WHAT TO DO :: Below are the entries; tally the lines holding the string "else" and give only that figure.

Data records

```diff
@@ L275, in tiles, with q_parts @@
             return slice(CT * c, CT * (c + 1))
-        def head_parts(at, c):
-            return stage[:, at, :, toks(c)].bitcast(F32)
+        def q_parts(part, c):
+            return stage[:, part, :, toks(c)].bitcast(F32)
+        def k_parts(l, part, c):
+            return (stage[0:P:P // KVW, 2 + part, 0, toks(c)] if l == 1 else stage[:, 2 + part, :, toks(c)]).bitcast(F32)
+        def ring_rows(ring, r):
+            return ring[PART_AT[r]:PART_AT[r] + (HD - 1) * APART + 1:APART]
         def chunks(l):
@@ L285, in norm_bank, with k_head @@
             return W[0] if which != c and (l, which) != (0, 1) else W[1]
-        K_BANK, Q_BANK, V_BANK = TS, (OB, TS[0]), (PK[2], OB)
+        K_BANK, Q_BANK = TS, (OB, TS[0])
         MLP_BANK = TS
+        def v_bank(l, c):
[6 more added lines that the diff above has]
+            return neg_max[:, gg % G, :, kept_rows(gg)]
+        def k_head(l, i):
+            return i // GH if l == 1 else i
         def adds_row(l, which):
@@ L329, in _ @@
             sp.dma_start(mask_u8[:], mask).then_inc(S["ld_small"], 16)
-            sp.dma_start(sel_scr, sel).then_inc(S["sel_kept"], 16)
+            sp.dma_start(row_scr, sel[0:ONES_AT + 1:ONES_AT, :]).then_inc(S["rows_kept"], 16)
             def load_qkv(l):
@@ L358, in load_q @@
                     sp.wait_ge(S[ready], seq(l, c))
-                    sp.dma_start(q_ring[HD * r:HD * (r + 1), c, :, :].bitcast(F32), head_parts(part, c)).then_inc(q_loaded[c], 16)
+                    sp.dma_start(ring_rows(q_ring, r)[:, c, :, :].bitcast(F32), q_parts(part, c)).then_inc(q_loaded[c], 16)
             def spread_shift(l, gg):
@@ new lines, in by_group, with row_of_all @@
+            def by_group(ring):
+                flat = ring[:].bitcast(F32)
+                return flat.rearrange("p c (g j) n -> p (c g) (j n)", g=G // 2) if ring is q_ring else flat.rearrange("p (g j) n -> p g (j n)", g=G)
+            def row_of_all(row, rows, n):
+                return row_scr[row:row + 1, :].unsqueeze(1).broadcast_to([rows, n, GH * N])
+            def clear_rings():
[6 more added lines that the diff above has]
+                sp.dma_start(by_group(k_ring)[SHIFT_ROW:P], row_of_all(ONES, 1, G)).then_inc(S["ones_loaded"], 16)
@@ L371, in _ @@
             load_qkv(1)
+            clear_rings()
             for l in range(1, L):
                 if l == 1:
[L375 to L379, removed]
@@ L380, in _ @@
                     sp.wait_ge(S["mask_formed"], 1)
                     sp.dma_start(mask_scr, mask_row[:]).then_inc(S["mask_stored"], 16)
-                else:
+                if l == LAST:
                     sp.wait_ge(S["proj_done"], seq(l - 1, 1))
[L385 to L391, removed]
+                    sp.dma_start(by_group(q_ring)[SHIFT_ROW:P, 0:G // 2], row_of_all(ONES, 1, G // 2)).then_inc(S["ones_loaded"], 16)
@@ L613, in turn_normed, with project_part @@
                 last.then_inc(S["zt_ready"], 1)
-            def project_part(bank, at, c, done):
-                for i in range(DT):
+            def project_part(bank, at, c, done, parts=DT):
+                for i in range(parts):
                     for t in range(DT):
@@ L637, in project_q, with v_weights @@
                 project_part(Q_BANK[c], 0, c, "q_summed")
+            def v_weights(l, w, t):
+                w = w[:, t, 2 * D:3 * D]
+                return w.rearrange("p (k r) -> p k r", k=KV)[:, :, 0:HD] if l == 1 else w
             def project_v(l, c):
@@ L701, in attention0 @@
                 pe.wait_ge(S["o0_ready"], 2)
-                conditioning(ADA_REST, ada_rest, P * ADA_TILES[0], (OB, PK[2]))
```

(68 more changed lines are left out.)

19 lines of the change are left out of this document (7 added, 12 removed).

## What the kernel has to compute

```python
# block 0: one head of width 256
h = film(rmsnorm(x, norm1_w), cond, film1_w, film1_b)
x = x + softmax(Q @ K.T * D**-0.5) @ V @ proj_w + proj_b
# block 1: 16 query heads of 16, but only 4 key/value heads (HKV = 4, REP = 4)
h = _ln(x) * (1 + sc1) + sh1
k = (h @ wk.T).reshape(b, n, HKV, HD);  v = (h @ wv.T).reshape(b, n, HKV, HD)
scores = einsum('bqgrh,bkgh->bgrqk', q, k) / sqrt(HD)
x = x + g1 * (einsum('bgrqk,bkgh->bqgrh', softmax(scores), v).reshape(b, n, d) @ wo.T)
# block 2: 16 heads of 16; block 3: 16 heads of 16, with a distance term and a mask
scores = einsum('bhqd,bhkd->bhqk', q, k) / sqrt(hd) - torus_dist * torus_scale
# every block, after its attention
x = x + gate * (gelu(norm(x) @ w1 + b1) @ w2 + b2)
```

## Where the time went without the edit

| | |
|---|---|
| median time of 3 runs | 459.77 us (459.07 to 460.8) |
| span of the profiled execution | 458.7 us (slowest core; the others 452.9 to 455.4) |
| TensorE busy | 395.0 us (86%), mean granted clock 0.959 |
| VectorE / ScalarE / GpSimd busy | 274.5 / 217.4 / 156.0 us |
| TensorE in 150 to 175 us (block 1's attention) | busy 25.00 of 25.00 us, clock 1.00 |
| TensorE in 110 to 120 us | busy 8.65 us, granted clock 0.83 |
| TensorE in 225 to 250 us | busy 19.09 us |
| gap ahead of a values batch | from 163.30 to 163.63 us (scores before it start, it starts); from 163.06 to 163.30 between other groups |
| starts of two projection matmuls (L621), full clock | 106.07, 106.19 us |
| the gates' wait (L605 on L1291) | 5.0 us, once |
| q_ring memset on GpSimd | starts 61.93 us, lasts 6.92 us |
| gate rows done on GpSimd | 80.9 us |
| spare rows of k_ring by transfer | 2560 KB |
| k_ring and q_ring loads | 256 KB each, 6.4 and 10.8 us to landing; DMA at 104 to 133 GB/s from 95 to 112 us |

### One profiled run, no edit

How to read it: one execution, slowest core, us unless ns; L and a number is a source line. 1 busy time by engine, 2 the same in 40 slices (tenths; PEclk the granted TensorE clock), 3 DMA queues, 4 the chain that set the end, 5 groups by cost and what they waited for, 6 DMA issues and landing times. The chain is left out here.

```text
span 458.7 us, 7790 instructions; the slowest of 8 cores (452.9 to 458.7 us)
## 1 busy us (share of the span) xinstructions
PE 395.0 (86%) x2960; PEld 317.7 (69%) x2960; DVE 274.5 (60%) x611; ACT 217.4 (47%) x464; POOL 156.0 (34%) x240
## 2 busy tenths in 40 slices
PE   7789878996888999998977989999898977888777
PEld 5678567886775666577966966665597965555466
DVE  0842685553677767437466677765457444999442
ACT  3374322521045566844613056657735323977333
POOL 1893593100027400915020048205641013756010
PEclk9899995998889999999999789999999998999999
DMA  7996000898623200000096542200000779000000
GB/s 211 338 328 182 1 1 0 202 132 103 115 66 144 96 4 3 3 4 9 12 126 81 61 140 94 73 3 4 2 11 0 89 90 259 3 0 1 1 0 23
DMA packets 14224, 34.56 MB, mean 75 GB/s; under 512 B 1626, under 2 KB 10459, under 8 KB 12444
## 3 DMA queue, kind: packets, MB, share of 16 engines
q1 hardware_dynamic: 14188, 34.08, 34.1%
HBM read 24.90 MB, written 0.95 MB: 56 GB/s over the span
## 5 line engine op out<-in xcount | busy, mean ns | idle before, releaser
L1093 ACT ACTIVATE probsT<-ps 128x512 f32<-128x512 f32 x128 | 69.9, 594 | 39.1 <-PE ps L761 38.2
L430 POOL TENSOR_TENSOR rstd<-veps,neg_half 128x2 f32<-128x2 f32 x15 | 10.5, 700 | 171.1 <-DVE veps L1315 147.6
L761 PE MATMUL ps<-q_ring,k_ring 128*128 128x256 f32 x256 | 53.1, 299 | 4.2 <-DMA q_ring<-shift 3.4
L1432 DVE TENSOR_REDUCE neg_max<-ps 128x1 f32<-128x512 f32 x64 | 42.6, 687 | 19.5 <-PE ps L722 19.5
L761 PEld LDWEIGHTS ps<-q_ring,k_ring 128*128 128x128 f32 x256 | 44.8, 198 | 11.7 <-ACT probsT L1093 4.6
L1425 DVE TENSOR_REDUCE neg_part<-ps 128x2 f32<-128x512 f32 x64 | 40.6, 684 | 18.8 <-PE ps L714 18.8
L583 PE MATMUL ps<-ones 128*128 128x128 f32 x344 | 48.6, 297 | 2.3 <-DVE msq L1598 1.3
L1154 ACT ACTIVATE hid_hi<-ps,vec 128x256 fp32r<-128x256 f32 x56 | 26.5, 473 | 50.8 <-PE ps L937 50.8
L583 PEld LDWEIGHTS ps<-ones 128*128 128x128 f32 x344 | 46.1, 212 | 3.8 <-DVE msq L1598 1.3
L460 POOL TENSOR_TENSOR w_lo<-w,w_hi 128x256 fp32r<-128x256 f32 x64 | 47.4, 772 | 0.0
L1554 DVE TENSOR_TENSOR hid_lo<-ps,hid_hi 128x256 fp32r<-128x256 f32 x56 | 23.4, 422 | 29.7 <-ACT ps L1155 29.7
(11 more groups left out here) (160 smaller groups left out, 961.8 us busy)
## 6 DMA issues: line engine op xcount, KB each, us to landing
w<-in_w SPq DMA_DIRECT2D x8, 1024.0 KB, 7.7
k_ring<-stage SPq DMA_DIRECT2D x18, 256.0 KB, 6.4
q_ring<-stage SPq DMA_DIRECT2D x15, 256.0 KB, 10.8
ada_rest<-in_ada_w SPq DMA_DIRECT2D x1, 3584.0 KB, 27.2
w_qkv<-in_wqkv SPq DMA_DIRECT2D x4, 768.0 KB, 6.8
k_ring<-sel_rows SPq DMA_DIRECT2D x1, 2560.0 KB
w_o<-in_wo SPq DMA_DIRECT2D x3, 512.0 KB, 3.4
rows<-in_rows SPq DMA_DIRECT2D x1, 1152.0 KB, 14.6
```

RESULT OF THIS TASK :: 6